Les cantilevers sont utilisés depuis l’aube de l’implantologie. Avec la prothèse dite « sur pilotis » pour le traitement de l’édentement complet mandibulaire : cinq ou six implants placés en avant des foramens mentonniers permettent l’utilisation de cantilevers distaux bilatéraux. Ainsi, si le volume osseux est insuffisant dans les zones postérieures, la prothèse peut tout de même remplacer les premières molaires et éviter de lourdes procédures chirurgicales d’augmentation osseuse.

Cette conception prothétique a fait preuve de sa grande fiabilité. Le grand nombre d’implants, répartis bilatéralement sur l’arcade, permet une mutualisation des contraintes, une grande rigidité de l’ensemble implanto-prothétique et donc la possibilité d’utiliser des extensions distales.

Mais toutes les situations cliniques ne sont pas identiques. Et c’est là qu’intervient la règle dite de l’envergure antéro-postérieure (antero-posterior spread ou A-P spread).

  • Mesurer, dans l’axe sagittal, la distance entre le centre de l’implant le plus antérieur et la face distale de l’implant le plus postérieur,
  • Multiplier cette valeur par un coefficient qui varie dans la littérature de 1,5 à 2,5
  • Le résultat est la longueur que peut atteindre l’extension distale,

Comment déterminer la valeur du coefficient multiplicateur ? Cela dépend de la situation clinique et des facteurs de risque en présence. Si le nombre, le diamètre et la longueur des implants sont réduits et que les forces occlusales sont majorées (facettes d’usure, bruxisme, clenching, masséters hyper-dévellopés etc.) alors le coefficient multiplicateur sera plus proche de 1,5 et les extensions distales plus courtes. Mais les maths ne suffisent pas : il faut aussi du sens clinique.

Les exigences du patient sont également à prendre en considération. Que faire s’il souhaite remplacer ses deuxièmes molaires parce qu’il présente un large corridor buccal ? C’est là que réside tout l’intérêt des phases de diagnostic pré-implantaire. Et si ce même patient bruxe… le plan de traitement devra être conçu de manière à réduire les extensions distales.

Peut être faudra-t-il réaliser des augmentations osseuses postérieurs pour placer des implants en position de secondes molaires, ou bien placer un plus grand nombre d’implants au niveau antérieur, ou bien augmenter la longueur et le diamètre des implants, etc.

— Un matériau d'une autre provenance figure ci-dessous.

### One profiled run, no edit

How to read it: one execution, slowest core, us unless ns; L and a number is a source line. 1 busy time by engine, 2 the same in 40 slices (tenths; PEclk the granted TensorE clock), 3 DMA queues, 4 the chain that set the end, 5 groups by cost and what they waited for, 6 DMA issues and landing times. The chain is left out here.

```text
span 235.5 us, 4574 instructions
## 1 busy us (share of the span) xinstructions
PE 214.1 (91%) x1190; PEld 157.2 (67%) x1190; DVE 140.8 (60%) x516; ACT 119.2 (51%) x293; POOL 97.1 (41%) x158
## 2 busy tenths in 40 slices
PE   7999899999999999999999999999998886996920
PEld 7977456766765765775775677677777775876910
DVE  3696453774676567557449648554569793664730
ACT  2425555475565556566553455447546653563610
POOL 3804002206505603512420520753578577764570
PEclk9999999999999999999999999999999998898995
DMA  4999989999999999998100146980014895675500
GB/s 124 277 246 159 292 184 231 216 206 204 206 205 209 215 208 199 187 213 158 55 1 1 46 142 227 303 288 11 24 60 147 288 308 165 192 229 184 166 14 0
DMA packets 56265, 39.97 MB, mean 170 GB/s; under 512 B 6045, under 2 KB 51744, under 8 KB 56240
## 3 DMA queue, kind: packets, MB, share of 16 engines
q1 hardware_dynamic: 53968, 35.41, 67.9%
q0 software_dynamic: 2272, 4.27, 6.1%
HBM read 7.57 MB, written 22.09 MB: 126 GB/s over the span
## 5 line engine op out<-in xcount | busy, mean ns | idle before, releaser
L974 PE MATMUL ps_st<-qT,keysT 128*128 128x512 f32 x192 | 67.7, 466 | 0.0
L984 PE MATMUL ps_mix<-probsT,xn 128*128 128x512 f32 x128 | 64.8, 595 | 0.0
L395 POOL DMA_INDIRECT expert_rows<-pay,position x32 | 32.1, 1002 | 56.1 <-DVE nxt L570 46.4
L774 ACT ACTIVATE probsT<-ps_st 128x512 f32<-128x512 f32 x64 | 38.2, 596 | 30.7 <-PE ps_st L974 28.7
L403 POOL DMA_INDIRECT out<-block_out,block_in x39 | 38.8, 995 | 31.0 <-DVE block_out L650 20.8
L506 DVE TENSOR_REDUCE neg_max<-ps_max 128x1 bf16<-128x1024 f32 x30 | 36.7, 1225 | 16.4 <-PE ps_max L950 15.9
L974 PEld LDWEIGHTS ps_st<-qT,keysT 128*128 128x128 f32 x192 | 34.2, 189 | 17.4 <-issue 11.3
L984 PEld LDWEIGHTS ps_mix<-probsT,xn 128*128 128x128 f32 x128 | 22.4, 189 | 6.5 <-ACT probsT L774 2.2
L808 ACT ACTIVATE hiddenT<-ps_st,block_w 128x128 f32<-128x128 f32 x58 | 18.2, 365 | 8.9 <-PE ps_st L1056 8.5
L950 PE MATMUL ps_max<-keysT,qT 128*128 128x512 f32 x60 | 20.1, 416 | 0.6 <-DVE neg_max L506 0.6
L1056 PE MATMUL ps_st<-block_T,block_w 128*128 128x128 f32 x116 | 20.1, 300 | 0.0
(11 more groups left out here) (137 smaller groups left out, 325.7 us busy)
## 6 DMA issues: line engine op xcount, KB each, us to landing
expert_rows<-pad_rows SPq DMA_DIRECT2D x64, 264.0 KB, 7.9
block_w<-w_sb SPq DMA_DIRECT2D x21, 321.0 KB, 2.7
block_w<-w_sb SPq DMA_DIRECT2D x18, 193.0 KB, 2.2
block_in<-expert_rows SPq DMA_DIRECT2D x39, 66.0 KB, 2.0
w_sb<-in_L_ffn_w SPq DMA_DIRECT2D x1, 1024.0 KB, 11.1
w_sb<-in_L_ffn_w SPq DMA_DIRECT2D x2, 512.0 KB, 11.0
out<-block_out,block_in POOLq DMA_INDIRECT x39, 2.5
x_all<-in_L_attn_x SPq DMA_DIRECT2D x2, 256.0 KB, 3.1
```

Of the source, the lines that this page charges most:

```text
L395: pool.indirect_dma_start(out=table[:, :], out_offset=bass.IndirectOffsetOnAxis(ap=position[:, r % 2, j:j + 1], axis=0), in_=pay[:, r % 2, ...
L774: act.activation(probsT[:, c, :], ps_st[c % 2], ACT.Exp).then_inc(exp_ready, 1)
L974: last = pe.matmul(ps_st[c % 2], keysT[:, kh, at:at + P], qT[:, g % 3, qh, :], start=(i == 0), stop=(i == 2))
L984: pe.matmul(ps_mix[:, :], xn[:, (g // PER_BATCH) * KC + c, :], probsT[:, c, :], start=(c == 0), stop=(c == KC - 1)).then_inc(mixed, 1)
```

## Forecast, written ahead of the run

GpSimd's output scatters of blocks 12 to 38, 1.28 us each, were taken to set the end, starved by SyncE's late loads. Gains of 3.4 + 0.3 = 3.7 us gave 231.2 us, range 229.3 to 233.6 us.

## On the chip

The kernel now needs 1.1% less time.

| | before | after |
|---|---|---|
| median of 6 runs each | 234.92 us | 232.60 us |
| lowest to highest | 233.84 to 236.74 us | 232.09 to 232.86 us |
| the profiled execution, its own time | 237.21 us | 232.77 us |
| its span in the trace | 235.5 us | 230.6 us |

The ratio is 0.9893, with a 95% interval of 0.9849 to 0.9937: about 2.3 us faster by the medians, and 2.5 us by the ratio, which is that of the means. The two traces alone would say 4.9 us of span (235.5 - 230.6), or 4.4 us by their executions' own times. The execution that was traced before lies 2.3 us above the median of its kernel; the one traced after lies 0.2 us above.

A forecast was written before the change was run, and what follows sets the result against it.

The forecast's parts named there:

Encore une fois, la règle de l’envergure antéro-postérieure doit être confrontée à un autre paramètre clinique : la forme de l’arcade à restaurer.

Les formes des arcades dentaires sont classées en : carrées, ovoïdes ou triangulaires. Comparons ces deux types d’arcades :

On voit clairement que plus l’arcade est carrée et plus les implants antérieurs auront tendance à être alignés et par conséquent plus l’extension distale sera courte. L’arcade ovoïde, ou mieux triangulaire est plus favorable à la réalisation d’une extension distale.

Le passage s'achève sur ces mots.